So, what’s our move? Simple—MacLane is proposing to take WBTC out of centralized hands and merge it with our decentralized, community-driven tBTC. This isn’t just a tweak; it’s a complete overhaul that keeps WBTC’s liquidity and integrations intact but puts the power back where it belongs—with the community.

We’ve laid out all the details in the forum post (which you should absolutely check out), including a plan to grant BitGo a significant stake in Threshold Network. This isn’t just about cutting them out—it’s about bringing them into a model that works better for everyone.

Why This Matters to You (Yes, You!):

Let’s be real—centralized assets like WBTC are a ticking time bomb for DeFi. When billions in value are controlled by a few, we’re exposed to catastrophic risks. A single corporate decision—whether driven by external pressures or opaque motives—could destabilize entire protocols, lock users out of their assets, and undermine the very principles of DeFi.

Recent developments around BitGo’s joint venture, especially with figures like Justin Sun involved, make these risks all too real. WBTC, one of the most liquid assets in crypto, is at risk of becoming a liability rather than a cornerstone of DeFi.

What You Can Do (And Why You Should):

This proposal isn’t just about fixing a problem; it’s about securing the future. By merging WBTC with tBTC, we ensure that control is decentralized, transparent, and aligned with the principles DeFi was built on. We’re building a safer, more resilient ecosystem—one where your assets are as secure as the protocols they power.

This is the world we’re striving for, and we need your voice in this conversation. Now is the time to take action and ensure that WBTC remains a strong, decentralized asset that serves the community—not the other way around.

The greater crypto community is noticing, too:

People are already talking. Both news.bitcoin.com and The Block have jumped on this story within hours of the proposal dropping, as well as Cointelegraph, Protos, DL News, AMB Crypto, Crypto Slate, Cryptopolitan, and The Crypto Times. The word is out, and the community is watching closely. Let’s make sure we’re leading the charge, not just reacting to it.
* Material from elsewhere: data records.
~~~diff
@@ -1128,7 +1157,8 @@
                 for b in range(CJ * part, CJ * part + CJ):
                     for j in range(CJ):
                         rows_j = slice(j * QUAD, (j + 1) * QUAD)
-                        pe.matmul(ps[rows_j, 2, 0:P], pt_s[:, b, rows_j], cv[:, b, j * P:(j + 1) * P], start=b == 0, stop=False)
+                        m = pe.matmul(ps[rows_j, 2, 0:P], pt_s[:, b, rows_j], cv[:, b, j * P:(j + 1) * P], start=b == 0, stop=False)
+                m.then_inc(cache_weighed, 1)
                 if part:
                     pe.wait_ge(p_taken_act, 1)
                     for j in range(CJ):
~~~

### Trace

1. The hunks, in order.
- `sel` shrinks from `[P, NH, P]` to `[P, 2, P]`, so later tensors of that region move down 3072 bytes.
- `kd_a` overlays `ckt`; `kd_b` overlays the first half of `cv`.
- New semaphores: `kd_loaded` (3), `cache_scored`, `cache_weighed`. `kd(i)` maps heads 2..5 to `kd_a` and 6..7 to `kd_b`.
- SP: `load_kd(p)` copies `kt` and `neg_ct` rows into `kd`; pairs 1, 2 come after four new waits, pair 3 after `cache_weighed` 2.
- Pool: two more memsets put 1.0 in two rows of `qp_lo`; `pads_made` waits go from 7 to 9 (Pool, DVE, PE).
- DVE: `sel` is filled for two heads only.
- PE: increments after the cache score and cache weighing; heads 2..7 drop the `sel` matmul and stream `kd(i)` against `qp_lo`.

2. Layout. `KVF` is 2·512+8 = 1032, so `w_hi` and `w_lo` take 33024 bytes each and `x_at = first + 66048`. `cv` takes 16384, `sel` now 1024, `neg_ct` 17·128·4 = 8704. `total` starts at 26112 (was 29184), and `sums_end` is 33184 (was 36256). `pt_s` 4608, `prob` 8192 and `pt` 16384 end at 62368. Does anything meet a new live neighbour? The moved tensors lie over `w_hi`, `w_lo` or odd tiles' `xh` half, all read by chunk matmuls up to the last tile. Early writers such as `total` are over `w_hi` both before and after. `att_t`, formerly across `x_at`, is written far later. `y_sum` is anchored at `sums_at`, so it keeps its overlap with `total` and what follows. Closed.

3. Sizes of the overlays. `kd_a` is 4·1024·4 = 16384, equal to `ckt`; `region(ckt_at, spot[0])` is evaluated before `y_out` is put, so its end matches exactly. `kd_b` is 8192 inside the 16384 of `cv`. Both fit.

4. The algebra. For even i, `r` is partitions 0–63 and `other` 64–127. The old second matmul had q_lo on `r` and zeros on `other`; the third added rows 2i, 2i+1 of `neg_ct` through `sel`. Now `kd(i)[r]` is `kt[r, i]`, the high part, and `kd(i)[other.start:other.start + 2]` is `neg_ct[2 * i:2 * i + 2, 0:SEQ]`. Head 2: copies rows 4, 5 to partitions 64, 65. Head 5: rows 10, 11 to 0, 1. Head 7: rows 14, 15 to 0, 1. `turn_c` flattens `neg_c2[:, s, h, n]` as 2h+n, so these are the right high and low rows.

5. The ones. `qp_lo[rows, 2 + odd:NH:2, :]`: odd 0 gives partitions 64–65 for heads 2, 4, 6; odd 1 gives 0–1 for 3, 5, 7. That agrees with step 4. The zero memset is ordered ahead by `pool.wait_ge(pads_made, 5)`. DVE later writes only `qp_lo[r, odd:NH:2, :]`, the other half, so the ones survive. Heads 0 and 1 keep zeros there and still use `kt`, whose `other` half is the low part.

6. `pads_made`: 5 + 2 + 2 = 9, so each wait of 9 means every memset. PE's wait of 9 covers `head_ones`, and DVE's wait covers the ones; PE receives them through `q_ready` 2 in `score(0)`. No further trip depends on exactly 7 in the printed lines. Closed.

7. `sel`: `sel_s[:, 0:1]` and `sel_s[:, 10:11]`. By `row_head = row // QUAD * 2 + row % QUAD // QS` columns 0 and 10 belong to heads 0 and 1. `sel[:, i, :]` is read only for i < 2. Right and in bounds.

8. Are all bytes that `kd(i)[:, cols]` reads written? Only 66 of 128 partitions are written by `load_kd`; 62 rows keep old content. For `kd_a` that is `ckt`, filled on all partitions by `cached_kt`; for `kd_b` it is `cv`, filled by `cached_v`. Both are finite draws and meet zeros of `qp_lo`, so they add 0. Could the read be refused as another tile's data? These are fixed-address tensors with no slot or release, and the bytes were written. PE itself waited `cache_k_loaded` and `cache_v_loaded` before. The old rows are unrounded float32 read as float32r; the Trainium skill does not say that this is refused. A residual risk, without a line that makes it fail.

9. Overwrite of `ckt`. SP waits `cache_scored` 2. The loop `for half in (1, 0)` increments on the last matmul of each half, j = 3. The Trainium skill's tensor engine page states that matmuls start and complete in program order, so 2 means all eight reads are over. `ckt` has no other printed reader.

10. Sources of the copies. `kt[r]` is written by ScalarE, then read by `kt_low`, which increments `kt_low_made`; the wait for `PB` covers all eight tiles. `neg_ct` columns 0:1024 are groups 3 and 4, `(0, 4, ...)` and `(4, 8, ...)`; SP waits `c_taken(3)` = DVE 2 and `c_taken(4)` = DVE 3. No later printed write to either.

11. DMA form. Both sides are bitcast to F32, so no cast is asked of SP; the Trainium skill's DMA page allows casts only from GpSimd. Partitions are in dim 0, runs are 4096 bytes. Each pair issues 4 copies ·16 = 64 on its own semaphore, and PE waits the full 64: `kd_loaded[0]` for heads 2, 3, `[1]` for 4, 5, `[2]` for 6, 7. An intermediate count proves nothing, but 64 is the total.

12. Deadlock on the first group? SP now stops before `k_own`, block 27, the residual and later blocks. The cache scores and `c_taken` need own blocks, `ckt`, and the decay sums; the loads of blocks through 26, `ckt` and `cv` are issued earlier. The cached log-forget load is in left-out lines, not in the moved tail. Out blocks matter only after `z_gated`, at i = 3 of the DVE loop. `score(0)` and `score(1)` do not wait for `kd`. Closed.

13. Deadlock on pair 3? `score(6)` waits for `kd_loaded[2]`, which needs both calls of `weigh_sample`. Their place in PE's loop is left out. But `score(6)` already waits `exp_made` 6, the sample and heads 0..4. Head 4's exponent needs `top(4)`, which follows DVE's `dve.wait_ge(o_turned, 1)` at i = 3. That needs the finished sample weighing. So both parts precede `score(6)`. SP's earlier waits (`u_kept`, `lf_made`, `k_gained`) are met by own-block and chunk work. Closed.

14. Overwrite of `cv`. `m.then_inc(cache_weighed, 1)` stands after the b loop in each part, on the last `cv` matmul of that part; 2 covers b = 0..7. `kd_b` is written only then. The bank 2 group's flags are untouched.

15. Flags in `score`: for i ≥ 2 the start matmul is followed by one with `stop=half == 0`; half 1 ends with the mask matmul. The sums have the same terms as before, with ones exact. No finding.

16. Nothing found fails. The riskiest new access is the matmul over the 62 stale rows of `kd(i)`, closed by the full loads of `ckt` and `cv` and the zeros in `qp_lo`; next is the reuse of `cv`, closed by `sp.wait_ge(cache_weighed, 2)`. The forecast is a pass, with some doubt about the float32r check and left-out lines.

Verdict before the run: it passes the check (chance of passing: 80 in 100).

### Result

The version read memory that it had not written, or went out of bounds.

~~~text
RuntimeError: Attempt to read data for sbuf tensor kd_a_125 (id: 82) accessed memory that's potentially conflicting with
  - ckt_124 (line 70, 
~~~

Join the conversation and help shape the future of WBTC. Dive into the details on our forum and weigh in on Twitter where the discussion is heating up.

The Nuts and Bolts: What’s Actually Being Proposed

Alright, let’s break down the proposal so you know exactly what’s on the table:

Token Creation and Grant to BitGo

  • What’s Happening: Threshold DAO plans to mint an additional 1.655 billion T tokens. This isn’t just for show—it’s a strategic move to bring BitGo into the fold.

  • Why It Matters: This grant would make BitGo the largest holder of T tokens, with a stake worth approximately $36.4 million at today’s price of $0.022 per T. The idea here is to align BitGo’s interests with those of the community, giving them a significant stake in a decentralized model that benefits everyone.

The Proposed Merger

Stage 1: Merchant Privileges & DAO Control

  • Threshold would gain merchant privileges for WBTC, meaning we’d handle the minting and redeeming process. Other merchants would be phased out, and control functions (like the ability to freeze assets) would be transferred to the Threshold DAO.

  • This stage also includes a crucial step: disabling new tBTC minting. Instead, the existing tBTC supply would be redeemable 1:1 for WBTC, maintaining the bridge’s decentralization.

Stage 2: Migration to Decentralized Custody

  • Here’s where the heavy lifting happens. The WBTC TVL (Total Value Locked) would be gradually migrated to Threshold’s decentralized custody. This process would be done in chunks, ensuring security at every step.

  • Deposits would be spread across multiple wallets to maintain forward security, meaning the entire process is designed to be as bulletproof as possible.

Fallback Plan

If BitGo decides not to play ball and goes ahead with their new custody arrangement, we’ve got a Plan B. The minted T tokens could be used to help offboard WBTC safely from the DeFi ecosystem. This could involve covering user fees for redeeming WBTC, or even subsidizing other protocols as they migrate away from WBTC. The exact plan would be fine-tuned by the Threshold Treasury Guild, but the goal would remain the same: protect the ecosystem and ensure a smooth transition.

Additional Resources

What do you think?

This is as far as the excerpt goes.